На кухне, заваленной грязной посудой, я с трудом отыскал кофейник, ополоснул его, поставил на огонь, – запах и тут был ужасный. Когда вода закипела, я сделал нам по чашке кофе, расчистил уголок стола, уселся рядом с ней.
– Какой ты хороший, Мак! – бормотала она. – А времени сколько?
Был уже час ночи.
– Знаю я, какой у меня видок к часу ночи, ты не думай, милый, я про себя все знаю. А хорошо мы с тобой посидели. Прямо как на танцы съездила. Нет, подумай-ка, старая рухлядь вроде меня, а с таким шикарным кавалером вечерок провела!
– Оставь, Грейси, что уж там хорошего, – сказал я, – Весь вечер за призраками гонялись, это я виноват. Когда-нибудь мы с тобой по-настоящему посидим, без всяких призраков, только ты и я.
– Милый ты мой…
– Еще что-нибудь расскажешь?
– Если не засну, милый. Будь я лет на десять моложе, заснули бы вместе. Хотя нет, ты же не хочешь.
– Нет, Грейси. Не надо.
– Милый… – Она выпила свой кофе, голова клонится вниз, глазки еле видны за расплывшейся тушью. – Тебе ведь Сильвию надо найти, так? Знаешь, миленький, мне лучше, я ни в кого не влюблюсь, никогда. Даже в тебя, миленький. Что тебе еще сказать про Сильвию? Огорчать тебя не хочется. Ты же такой хороший.
– Меня огорчить не так просто, да и про Сильвию я достаточно знаю. Достаточно, Грейси.
– Ладно, что с меня взять? Все говорила ей: ты на меня, мол, посмотри.

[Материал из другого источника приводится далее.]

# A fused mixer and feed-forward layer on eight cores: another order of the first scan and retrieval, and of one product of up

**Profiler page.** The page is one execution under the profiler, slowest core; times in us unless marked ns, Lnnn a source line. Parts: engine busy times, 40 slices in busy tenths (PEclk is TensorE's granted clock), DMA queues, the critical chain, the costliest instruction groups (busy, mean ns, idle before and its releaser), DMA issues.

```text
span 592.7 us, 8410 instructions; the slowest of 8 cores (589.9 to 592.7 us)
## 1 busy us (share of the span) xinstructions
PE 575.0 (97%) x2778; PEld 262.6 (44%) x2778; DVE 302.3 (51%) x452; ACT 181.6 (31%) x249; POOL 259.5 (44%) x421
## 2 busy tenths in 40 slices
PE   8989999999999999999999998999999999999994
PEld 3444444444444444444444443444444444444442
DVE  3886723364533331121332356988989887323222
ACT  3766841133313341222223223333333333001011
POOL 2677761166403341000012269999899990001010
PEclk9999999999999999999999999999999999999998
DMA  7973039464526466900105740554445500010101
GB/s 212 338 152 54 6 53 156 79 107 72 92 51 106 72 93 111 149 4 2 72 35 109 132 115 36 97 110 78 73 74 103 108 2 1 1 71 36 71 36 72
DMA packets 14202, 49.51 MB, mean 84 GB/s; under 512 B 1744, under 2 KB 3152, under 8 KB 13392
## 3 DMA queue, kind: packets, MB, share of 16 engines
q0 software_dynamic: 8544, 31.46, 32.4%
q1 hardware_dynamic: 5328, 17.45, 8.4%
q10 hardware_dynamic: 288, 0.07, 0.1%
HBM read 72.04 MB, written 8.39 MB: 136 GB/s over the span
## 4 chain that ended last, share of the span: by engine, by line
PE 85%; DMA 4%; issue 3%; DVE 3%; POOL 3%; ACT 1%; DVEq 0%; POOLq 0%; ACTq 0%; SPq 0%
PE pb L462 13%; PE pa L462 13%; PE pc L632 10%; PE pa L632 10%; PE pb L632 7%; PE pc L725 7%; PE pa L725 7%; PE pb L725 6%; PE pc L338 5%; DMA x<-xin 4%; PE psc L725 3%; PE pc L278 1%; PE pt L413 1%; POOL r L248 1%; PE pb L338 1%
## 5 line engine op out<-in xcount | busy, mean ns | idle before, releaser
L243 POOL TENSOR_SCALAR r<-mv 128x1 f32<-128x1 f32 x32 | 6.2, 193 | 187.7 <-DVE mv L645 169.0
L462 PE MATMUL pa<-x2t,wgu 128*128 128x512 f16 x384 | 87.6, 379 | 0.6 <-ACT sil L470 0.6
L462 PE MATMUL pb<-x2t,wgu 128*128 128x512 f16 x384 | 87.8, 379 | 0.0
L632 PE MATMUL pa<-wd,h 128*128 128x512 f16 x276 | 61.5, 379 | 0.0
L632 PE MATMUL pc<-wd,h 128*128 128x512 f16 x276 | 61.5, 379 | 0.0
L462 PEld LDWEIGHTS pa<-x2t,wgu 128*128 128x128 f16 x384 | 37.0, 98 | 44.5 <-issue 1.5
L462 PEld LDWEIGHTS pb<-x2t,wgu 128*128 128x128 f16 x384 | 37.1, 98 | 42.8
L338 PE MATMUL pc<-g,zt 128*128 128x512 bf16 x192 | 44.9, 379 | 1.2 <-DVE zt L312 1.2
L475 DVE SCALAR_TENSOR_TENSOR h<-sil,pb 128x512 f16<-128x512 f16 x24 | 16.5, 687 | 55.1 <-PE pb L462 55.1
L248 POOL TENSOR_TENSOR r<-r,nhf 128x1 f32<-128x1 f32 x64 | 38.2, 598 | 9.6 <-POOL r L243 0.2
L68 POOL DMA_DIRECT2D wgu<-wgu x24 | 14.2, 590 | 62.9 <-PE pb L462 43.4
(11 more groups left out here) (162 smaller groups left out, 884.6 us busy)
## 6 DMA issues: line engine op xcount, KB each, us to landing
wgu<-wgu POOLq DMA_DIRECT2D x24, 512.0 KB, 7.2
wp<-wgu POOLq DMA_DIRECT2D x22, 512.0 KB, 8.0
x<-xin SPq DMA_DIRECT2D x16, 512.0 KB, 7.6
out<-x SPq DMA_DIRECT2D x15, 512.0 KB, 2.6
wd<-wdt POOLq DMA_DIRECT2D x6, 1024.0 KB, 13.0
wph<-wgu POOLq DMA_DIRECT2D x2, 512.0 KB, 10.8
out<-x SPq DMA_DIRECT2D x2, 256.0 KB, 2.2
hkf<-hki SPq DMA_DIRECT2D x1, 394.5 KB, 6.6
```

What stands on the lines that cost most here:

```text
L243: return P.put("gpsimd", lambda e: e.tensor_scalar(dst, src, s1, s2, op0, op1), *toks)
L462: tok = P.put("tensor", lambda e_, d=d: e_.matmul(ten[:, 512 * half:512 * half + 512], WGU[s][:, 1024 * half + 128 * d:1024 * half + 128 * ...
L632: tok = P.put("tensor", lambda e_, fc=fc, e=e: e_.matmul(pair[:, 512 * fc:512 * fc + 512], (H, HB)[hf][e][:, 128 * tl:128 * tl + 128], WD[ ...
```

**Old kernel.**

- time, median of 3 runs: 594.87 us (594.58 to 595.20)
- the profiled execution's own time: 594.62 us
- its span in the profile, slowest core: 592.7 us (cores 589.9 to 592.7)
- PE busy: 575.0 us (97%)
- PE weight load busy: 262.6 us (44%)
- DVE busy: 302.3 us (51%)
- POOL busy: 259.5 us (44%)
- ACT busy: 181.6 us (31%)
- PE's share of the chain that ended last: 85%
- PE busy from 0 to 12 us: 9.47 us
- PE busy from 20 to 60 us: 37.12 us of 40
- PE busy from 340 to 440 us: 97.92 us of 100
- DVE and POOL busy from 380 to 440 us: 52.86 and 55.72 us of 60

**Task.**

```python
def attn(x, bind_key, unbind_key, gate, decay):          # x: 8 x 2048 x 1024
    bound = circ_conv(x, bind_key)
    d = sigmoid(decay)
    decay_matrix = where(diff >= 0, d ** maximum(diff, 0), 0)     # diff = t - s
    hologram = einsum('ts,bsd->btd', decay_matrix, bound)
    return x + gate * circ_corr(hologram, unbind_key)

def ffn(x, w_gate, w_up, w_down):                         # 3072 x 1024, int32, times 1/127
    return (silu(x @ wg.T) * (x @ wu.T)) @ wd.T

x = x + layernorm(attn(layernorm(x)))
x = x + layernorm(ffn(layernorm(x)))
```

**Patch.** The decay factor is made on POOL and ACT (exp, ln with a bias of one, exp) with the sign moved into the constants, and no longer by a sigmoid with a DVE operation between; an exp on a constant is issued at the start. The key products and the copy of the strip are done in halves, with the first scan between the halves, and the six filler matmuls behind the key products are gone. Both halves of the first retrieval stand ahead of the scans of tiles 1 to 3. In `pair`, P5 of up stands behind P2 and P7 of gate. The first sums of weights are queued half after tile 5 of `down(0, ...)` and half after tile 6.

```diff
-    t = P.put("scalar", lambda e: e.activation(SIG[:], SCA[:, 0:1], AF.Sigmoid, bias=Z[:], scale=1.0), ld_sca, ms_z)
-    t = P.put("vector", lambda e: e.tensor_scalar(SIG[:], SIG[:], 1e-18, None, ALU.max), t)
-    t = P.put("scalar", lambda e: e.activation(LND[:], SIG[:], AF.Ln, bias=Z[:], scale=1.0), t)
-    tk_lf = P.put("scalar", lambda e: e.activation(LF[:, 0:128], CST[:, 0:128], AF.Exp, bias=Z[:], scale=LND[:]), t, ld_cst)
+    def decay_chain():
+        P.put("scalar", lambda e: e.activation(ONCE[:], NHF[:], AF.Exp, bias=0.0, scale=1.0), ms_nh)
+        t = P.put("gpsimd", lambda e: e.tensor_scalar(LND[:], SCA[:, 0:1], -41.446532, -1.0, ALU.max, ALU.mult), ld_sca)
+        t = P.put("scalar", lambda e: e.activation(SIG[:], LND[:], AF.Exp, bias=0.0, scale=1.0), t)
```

Ох, устала я, милый, сильно устала.
– Дальше-то что с ней сталось?
– А тебе не все равно?
– Расскажи, Грейси, – умолял я ее.
– Ты про Молли Бэнтер слыхал?
– Про какую Молли Бэнтер?
– Ну, про ту самую, из заведения. Как-то зашла к нам в балаган, как раз смена Сильвии была, увидела ее в окно и зашла, поговорила с ней, карточку свою оставила с адресом. Вот и все.

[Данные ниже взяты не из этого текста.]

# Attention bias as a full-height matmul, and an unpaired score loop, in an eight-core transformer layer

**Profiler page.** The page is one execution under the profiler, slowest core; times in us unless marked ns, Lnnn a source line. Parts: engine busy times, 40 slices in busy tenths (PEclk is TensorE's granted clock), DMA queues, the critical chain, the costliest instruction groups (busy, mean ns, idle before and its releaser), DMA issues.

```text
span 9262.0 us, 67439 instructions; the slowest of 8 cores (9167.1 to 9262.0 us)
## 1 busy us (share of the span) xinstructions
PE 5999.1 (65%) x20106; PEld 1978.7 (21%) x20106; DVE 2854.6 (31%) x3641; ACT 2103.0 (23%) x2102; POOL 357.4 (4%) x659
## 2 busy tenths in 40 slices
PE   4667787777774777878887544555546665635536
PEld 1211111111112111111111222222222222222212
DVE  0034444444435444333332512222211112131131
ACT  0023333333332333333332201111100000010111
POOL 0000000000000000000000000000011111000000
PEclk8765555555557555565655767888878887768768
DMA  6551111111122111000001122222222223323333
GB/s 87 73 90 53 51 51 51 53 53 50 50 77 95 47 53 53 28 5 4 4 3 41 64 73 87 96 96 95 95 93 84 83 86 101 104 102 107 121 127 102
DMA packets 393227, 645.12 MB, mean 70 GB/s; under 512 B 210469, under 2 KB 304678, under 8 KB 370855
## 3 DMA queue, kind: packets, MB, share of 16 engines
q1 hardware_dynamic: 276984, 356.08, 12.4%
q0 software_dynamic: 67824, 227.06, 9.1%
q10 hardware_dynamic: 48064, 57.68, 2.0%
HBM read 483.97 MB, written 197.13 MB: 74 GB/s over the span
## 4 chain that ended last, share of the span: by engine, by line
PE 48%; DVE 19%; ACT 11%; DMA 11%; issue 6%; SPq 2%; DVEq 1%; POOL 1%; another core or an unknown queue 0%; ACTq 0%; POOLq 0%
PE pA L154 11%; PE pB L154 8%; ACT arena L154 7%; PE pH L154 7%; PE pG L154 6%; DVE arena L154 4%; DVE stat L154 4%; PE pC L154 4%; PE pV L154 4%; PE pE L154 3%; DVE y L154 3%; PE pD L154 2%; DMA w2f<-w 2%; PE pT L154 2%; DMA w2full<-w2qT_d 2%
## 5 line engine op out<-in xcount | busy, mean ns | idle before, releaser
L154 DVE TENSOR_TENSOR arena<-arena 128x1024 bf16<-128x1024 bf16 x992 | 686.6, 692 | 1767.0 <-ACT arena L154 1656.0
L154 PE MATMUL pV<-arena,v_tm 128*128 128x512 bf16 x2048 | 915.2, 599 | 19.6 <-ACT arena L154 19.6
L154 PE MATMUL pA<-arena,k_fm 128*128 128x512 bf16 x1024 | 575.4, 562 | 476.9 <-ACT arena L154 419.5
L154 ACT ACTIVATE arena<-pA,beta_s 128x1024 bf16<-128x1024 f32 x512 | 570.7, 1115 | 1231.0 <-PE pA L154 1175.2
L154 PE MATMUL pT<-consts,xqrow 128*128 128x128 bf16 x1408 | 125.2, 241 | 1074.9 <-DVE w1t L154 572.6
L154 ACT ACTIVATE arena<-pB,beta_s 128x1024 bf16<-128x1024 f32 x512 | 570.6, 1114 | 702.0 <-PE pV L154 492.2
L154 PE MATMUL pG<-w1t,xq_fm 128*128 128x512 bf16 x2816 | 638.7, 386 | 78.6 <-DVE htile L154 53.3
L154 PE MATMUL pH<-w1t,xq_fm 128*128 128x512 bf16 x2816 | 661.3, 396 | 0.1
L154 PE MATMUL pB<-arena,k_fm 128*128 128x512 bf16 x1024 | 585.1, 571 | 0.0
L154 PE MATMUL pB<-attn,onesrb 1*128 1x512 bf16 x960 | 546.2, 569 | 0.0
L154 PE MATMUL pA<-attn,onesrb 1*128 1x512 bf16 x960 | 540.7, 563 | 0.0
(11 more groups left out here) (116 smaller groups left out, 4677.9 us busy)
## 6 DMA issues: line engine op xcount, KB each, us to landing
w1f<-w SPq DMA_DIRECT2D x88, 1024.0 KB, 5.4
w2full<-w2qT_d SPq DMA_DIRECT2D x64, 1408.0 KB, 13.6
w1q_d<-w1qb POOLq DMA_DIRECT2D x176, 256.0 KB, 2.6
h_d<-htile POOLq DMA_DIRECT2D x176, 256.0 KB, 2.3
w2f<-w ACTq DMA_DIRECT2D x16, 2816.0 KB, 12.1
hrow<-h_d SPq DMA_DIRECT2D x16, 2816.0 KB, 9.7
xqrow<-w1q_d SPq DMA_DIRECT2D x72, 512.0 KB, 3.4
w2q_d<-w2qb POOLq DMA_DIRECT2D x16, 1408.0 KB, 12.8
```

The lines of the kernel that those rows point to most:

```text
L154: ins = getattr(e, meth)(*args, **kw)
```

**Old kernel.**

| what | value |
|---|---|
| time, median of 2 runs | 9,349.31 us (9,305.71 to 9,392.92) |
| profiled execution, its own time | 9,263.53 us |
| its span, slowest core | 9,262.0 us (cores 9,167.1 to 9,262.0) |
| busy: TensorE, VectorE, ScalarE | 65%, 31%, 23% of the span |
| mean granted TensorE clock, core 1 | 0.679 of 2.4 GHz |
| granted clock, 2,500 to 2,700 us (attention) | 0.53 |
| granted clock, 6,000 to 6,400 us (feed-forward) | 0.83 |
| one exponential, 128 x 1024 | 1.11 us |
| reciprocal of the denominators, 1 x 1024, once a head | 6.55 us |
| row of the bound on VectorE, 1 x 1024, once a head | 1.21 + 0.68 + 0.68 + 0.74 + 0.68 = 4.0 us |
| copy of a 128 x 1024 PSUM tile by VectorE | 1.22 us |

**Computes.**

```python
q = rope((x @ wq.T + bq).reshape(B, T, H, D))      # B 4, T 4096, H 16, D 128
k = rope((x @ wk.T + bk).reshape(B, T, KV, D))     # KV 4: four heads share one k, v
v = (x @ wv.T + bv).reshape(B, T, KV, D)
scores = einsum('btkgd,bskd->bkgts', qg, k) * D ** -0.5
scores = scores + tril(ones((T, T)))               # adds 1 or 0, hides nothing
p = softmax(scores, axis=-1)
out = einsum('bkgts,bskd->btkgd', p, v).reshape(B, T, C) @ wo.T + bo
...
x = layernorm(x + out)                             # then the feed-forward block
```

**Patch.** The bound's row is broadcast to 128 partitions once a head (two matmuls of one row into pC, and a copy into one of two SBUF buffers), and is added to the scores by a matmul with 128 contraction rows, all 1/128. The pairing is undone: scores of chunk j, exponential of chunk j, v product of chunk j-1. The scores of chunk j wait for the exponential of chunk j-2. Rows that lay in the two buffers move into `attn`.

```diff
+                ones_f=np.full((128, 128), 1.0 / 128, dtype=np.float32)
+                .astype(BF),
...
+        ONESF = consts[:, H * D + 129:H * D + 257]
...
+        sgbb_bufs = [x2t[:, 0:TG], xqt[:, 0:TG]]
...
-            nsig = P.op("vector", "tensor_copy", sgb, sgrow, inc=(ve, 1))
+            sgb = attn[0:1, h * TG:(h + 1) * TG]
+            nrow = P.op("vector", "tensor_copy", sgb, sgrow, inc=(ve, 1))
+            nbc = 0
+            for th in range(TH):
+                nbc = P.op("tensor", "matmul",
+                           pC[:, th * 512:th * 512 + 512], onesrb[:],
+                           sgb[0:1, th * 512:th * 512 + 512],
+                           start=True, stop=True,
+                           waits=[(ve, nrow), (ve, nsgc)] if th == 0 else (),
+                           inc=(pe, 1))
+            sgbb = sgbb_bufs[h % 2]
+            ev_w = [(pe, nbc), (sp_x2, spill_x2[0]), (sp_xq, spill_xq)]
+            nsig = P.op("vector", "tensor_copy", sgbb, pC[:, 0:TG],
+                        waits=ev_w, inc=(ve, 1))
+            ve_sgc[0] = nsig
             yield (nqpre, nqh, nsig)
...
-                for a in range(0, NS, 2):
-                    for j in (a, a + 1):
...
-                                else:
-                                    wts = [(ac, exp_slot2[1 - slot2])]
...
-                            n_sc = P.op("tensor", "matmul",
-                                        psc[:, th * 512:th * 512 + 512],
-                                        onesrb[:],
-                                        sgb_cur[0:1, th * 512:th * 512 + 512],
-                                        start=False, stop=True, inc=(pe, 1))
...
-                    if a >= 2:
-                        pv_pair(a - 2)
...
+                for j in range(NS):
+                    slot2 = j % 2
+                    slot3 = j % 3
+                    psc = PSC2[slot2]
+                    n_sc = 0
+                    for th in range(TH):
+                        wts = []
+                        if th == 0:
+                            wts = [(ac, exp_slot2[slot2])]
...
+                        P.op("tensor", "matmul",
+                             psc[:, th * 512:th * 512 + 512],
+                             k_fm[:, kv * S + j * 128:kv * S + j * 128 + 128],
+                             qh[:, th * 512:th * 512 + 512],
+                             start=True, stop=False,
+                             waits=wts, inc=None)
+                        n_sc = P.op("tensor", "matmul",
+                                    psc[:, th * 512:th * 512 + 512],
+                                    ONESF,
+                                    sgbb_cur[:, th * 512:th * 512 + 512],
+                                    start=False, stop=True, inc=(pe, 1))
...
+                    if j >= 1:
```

– Ты думаешь, Сильвия к ней перешла, когда ее с работы выгнали?
– Так и есть.
– И что потом?
– Что потом! Мы с ней из-за этого жутко разругались. Сильвия из дома ушла, я ждала ее, ждала, целый месяц прождала. И позвонила к Молли Бэнтер. Даже сходила туда. Никакой там Сильвии не было. Не знаю.
– Так что все-таки с ней сталось, Грейси?

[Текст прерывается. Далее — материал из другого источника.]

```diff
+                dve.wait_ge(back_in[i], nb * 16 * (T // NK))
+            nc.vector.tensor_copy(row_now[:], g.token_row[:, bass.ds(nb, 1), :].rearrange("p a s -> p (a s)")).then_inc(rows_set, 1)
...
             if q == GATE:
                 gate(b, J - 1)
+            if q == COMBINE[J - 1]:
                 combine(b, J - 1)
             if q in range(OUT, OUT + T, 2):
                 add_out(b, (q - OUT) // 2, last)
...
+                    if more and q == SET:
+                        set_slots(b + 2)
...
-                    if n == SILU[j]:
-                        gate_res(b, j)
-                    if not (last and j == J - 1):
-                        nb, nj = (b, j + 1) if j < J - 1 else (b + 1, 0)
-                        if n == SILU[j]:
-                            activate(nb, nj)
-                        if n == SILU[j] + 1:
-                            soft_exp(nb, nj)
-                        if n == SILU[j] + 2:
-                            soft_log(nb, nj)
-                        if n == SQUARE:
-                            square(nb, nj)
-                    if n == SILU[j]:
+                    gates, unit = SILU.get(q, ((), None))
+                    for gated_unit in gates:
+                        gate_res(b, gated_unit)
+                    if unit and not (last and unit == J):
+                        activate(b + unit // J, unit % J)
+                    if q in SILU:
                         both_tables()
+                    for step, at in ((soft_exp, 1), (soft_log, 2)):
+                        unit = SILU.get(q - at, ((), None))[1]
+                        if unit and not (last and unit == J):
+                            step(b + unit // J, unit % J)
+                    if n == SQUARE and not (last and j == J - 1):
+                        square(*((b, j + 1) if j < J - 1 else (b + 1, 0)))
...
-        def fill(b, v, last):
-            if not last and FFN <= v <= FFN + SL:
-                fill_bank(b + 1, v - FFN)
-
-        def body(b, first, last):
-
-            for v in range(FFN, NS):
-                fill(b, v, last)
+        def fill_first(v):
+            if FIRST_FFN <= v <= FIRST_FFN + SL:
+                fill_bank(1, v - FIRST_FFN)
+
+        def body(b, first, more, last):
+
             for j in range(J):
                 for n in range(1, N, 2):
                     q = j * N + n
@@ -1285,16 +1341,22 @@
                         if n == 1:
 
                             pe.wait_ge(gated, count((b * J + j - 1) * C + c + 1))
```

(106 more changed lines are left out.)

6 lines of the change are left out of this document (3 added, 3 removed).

– Ох милый, устала я. Ты бы шел домой, а? Что-то мозги не ворочаются.
– Сначала скажи мне, что сталось с Сильвией.
– Не могу, милый мой, не могу. Ушла она, вот и все. Куда, зачем – а черт ее знает, куда. Ушла, и с концами. Не понимаешь, что ли, куда она могла уйти? Ступай домой, Мак.
Я поднялся и тут впервые почувствовал, до чего тут жарко и душно. Рубашка промокла насквозь, хоть выжимай. Лестница казалась нескончаемой, а на улице я поймал такси.
В отеле мне подали телеграмму от Саммерса. Еще тысяча долларов на расходы.